# Brief
From the data below, please reproduce exactly everything from the line that contains "-97,7 +97,7 @@" down to the line that contains "self.stage()", with both ends included.

# Task material

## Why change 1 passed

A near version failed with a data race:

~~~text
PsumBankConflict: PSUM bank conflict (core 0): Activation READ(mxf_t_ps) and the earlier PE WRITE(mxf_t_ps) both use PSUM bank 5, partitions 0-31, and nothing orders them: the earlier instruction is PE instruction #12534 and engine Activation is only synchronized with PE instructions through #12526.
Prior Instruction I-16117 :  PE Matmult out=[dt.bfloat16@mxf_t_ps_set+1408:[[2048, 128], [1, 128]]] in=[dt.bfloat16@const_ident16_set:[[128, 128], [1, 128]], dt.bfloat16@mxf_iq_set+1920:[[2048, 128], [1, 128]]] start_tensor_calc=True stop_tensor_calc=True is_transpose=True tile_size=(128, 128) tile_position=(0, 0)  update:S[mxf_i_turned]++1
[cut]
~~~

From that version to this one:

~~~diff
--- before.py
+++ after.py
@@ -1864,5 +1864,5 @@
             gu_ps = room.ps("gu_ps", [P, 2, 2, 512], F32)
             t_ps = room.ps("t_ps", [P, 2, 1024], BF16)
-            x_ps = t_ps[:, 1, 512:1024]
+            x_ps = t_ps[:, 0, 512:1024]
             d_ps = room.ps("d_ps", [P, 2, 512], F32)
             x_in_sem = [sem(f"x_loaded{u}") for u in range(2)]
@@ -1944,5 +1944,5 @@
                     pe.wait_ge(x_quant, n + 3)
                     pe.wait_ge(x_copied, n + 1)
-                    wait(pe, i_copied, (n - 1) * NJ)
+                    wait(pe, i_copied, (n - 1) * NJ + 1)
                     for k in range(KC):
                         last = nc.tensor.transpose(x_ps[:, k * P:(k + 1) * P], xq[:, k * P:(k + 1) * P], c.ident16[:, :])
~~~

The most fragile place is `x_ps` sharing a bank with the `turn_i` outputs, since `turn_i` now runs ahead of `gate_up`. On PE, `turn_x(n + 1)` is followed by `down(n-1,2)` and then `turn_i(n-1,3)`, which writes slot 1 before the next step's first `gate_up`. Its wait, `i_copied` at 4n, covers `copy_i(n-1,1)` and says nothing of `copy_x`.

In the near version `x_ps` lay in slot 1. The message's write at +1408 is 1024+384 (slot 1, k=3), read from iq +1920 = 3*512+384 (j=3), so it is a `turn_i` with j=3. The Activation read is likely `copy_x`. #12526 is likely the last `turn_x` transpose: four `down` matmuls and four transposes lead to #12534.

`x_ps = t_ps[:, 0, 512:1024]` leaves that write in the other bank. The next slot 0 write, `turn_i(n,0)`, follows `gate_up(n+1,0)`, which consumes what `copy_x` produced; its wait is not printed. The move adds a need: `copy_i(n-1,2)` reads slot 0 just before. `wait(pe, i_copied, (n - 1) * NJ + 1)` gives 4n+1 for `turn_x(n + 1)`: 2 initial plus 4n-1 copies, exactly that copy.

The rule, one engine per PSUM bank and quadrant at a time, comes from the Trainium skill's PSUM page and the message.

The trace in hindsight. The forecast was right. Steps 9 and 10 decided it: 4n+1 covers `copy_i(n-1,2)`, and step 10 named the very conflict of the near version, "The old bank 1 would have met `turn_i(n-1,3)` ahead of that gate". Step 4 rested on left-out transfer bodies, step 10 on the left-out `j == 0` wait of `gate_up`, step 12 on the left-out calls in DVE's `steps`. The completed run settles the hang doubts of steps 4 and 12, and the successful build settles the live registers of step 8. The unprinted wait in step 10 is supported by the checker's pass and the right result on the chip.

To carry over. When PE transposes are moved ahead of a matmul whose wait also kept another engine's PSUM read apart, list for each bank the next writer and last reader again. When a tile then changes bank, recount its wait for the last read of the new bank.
...
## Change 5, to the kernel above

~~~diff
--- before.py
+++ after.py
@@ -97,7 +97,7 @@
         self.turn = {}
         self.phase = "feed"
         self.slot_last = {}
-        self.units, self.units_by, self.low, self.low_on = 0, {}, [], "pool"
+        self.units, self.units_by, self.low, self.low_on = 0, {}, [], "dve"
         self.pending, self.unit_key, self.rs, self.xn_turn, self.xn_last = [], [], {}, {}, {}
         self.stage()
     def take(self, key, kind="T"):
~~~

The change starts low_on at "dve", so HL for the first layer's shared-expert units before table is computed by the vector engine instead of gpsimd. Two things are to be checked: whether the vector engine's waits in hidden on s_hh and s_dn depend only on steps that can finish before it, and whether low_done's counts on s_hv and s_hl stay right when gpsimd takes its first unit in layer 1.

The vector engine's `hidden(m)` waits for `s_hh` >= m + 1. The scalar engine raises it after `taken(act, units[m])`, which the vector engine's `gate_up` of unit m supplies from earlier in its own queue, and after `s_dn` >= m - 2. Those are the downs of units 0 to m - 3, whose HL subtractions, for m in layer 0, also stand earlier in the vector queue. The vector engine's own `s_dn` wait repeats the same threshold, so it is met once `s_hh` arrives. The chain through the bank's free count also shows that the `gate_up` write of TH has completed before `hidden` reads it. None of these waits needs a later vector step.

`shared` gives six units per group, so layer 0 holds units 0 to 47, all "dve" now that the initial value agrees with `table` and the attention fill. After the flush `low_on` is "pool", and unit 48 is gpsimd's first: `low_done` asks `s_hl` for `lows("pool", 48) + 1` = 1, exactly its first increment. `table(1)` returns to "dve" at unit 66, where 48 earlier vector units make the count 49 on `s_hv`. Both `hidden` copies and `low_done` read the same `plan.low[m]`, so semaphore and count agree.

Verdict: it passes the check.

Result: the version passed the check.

# Task solution
@@ -97,7 +97,7 @@
         self.turn = {}
         self.phase = "feed"
         self.slot_last = {}
-        self.units, self.units_by, self.low, self.low_on = 0, {}, [], "pool"
+        self.units, self.units_by, self.low, self.low_on = 0, {}, [], "dve"
         self.pending, self.unit_key, self.rs, self.xn_turn, self.xn_last = [], [], {}, {}, {}
         self.stage()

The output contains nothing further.